História do Anarquismo - Primeiro de Maio ---- Reproduzimos abaixo um texto exemplar para 
pensar a data do Primeiro de Maio e sua importância para as lutas sociais. Os créditos da 
transcrição do texto são dxs companheirxs do Grupo de Estudos Anarquistas do Piauí, que 
vem realizando a importante tarefa de estudo, tradução e difusão do pensamento anarquista. 
Para mais informações sobre o GEAPI ver http://anarquistas-pi.blogspot.com.br
FESTA OU PROTESTO? ---- O texto disponibilizado é uma matéria do jornal A Voz do 
Trabalhador - Órgão da Confederação Operária Brasileira - Ano I, n° 10, dia 1° de maio de 
1909. ---- Como deve ser compreendido o 1° de maio por todos aqueles que trabalham, por 
todos que através dos tempos tem passado uma vida infame e cheia de miséria? ---- Sim! 
Todos os que passaram longos anos executando um trabalho extenuante, sem nunca terem 
alcançado um pouco de bem estar servindo toda a sua vida à classe capitalista, como devem 
eles comemorar o 1° de maio?

Creio que todos os trabalhadores nesse dia devem protestar energicamente contra esta ordem 
de coisas, demonstrando a toda essa gente a hipócrita tirania, que não estão dispostos a 
aceitar a fome, a miséria, em paga do seu esforço, feito em benefício de meia dúzia de 
bandidos sanguessugas da humanidade, mas sim a lutar energicamente em prol de uma vida 
mais livre, onde o seu esforço represente unicamente a sua própria vontade; e do qual 
possam obter o necessário para a completa satisfação das suas necessidades; compartilhando 
assim do progresso humano para o qual a completa satisfação das suas necessidades; 
compartilhando assim do progresso humano para o qual concorrem na medida das suas forças.

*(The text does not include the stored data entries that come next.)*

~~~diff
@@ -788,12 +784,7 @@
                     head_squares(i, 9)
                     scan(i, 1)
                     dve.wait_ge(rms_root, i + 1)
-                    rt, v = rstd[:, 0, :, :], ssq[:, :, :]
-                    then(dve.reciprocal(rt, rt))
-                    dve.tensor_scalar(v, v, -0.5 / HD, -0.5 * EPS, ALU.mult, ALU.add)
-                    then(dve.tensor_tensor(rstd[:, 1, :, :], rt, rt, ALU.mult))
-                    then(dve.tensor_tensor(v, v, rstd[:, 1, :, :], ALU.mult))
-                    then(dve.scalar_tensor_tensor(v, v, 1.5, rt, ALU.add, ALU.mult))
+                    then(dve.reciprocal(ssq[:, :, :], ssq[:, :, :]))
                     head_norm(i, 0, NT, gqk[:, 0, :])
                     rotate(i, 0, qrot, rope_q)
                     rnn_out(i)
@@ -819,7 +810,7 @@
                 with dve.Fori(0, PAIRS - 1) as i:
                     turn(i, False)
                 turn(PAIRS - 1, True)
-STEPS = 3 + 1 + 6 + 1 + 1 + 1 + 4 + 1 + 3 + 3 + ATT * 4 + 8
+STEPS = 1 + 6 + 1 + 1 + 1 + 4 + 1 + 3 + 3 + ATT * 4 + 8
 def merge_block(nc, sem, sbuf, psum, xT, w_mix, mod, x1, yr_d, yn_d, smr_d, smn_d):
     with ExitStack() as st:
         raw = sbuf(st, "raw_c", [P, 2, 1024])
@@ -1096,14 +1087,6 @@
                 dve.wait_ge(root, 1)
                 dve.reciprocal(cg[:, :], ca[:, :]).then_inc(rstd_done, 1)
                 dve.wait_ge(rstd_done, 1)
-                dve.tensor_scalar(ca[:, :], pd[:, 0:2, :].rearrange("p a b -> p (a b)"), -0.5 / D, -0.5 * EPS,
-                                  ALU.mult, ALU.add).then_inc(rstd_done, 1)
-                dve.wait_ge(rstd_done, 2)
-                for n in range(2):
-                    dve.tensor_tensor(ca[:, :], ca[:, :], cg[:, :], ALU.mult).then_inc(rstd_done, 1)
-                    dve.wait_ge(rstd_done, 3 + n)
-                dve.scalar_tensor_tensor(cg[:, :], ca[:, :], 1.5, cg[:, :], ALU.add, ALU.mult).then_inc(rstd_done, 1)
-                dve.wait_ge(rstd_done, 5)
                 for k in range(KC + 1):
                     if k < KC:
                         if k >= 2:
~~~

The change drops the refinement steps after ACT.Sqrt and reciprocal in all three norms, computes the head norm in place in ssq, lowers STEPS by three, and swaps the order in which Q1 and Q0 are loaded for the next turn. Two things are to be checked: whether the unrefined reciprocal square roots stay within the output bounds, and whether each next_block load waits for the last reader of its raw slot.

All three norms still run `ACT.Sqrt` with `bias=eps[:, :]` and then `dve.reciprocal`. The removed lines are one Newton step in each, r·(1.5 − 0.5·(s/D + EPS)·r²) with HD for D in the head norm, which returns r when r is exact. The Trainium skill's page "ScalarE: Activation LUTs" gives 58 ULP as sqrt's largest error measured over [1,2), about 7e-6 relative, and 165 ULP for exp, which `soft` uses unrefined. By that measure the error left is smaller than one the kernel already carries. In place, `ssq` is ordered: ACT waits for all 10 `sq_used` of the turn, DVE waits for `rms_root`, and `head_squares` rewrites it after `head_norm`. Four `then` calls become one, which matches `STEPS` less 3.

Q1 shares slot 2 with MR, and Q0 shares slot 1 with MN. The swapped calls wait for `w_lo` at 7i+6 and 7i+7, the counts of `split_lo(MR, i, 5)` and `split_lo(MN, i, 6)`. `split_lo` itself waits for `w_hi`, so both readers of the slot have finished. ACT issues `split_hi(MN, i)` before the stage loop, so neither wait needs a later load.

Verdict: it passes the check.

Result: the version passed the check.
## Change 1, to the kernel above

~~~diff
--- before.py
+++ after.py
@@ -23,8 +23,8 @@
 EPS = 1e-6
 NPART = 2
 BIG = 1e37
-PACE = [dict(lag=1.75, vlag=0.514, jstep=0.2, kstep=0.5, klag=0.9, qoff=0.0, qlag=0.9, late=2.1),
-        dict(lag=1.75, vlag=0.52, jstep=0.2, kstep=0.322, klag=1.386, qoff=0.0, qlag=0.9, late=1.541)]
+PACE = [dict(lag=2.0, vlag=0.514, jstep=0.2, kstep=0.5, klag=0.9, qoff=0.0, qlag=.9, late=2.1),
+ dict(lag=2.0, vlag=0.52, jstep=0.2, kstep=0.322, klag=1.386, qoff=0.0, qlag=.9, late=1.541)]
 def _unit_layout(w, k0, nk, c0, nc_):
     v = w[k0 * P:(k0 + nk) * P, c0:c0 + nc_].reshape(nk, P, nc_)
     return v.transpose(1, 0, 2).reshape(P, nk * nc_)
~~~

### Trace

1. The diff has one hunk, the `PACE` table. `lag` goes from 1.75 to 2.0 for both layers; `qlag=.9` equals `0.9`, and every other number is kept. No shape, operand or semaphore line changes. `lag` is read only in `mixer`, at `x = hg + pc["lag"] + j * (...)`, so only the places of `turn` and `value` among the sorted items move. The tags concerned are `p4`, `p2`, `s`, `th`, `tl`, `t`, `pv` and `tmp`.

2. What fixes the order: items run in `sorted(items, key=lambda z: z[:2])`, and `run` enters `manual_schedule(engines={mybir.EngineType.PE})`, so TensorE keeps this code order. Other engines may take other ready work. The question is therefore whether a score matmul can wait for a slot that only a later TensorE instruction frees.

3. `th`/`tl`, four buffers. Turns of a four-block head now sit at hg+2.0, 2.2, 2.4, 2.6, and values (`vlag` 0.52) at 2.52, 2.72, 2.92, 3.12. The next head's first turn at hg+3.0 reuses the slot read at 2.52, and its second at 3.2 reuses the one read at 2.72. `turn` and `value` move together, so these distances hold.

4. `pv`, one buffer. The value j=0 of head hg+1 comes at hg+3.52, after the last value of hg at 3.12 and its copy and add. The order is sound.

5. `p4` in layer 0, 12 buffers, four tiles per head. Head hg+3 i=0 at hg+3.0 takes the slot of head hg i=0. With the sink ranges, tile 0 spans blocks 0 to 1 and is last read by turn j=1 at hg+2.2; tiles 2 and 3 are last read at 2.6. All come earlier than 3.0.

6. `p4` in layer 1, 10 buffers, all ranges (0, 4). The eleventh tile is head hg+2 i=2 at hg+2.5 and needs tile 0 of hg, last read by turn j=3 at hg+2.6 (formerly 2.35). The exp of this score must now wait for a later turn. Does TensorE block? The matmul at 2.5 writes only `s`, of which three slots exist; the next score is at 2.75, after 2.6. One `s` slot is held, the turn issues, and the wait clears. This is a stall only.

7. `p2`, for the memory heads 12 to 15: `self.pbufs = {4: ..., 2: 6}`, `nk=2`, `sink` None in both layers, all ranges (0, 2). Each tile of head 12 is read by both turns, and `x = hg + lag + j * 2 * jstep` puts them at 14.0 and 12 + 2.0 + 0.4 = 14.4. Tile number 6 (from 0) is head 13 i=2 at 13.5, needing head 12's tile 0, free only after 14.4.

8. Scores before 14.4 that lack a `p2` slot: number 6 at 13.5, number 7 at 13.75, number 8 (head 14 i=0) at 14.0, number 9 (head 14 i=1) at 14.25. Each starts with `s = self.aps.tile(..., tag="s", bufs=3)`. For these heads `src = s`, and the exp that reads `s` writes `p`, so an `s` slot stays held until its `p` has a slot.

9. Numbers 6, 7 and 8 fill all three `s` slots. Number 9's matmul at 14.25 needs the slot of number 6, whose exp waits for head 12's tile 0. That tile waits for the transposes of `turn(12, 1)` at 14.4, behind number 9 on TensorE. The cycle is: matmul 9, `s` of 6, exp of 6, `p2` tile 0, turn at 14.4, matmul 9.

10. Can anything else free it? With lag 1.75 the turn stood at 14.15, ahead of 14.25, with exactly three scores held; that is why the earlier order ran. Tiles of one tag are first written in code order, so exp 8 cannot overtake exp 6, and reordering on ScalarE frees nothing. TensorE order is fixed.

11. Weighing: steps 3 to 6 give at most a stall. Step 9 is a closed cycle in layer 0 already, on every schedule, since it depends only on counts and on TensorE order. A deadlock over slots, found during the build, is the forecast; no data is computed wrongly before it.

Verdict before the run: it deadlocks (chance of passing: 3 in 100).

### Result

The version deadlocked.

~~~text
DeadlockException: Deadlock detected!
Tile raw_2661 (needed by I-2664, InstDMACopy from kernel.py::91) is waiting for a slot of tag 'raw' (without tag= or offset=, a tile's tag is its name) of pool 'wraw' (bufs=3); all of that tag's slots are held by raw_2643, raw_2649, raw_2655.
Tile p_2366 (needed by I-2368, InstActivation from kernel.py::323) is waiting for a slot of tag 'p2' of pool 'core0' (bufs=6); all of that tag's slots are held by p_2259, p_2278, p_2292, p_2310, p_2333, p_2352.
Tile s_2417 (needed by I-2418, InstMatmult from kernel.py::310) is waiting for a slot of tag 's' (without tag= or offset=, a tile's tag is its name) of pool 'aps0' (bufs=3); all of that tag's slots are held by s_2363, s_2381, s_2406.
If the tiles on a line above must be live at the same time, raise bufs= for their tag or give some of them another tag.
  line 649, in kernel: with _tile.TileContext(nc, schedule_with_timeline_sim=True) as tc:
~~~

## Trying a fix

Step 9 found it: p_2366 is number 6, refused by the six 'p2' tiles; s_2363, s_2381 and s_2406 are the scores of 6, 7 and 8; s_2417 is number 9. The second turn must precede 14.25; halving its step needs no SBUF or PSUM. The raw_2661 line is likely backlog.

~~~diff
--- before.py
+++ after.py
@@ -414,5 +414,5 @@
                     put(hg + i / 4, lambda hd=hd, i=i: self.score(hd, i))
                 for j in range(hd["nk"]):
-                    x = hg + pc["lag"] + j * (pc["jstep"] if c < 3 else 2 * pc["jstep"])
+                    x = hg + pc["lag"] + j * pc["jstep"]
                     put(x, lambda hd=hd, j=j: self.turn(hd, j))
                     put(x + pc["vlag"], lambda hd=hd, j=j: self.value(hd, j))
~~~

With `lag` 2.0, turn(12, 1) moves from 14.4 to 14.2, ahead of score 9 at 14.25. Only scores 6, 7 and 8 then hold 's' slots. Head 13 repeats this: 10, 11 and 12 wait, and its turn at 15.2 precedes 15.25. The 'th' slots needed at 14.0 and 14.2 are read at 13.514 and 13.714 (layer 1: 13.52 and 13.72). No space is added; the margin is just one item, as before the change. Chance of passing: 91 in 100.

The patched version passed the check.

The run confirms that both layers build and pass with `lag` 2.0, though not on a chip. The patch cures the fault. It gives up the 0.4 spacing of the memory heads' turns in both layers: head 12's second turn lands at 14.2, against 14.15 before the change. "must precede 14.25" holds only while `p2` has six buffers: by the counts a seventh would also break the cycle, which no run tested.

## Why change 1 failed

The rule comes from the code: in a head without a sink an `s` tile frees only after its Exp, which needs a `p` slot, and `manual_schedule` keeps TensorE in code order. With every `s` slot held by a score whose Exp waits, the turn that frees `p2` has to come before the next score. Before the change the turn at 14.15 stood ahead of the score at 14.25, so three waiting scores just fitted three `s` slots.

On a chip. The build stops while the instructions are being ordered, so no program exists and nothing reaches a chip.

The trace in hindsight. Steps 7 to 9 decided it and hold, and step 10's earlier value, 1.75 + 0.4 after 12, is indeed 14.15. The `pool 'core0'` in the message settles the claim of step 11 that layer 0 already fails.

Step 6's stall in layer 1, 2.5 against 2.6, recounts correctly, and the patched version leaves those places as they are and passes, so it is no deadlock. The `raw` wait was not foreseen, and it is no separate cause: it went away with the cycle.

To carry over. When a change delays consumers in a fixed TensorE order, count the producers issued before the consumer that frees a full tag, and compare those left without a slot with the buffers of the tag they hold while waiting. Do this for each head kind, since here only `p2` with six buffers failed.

Esse dia, deve ser de revolta, e não de festa; digo de revolta, porque creio ser 
necessário revoltarem-se todos os seres que mourejam diariamente dentro das oficinas, das 
fábricas, nas minas e nos campos, contra essa sociedade nefanda, que procura 
artimanhosamente escravizar-nos, negando-nos o direito que nos assiste de gozar de todas 
as riquezas que a natureza possui, e das quais nós tratamos! Digo que não deve ser de 
festa, porque festejar o trabalho na atual sociedade seria o mesmo que festejar a nossa 
escravidão, a miséria que nos avassala, equivaleria a dizer que estamos contentes com esta 
corrente tirânica que nos oprime e satisfeitos com o jugo aniquilador que nos faz curvar 
sob o seu peso.

É preciso que todos os oprimidos se rebelem contra a organização atual, é necessário que 
demonstrem francamente o que seu descontentamento por toda essa miséria que invade os 
lares daqueles que duto produzem e nada gozam; que todos os proletários com palavras 
vibrantes ponham bem visível o seu ódio a todos esses cancros sociais.

Quando toda essa legião de seres humanos assalariados pelo capital, se unam para acabar 
com todas essas infâmias praticadas por essa classe escravocrata que se apoia na 
inconsciência das criaturas incultas, faltas de experiência própria, para poderem 
compreender os direitos que lhes assistem na terra.

Todos os operários conscientes devem por em relevo perante os que menos compreendem, que 
acima de tudo devemos considerar a liberdade sobre a terra, pela qual temos que lutar; 
lutar sem tréguas, até adquirirmos tudo o que por direito nos pertence, e que até hoje nos 
tem sido extorquido pela infame e degenerada sociedade burguesa.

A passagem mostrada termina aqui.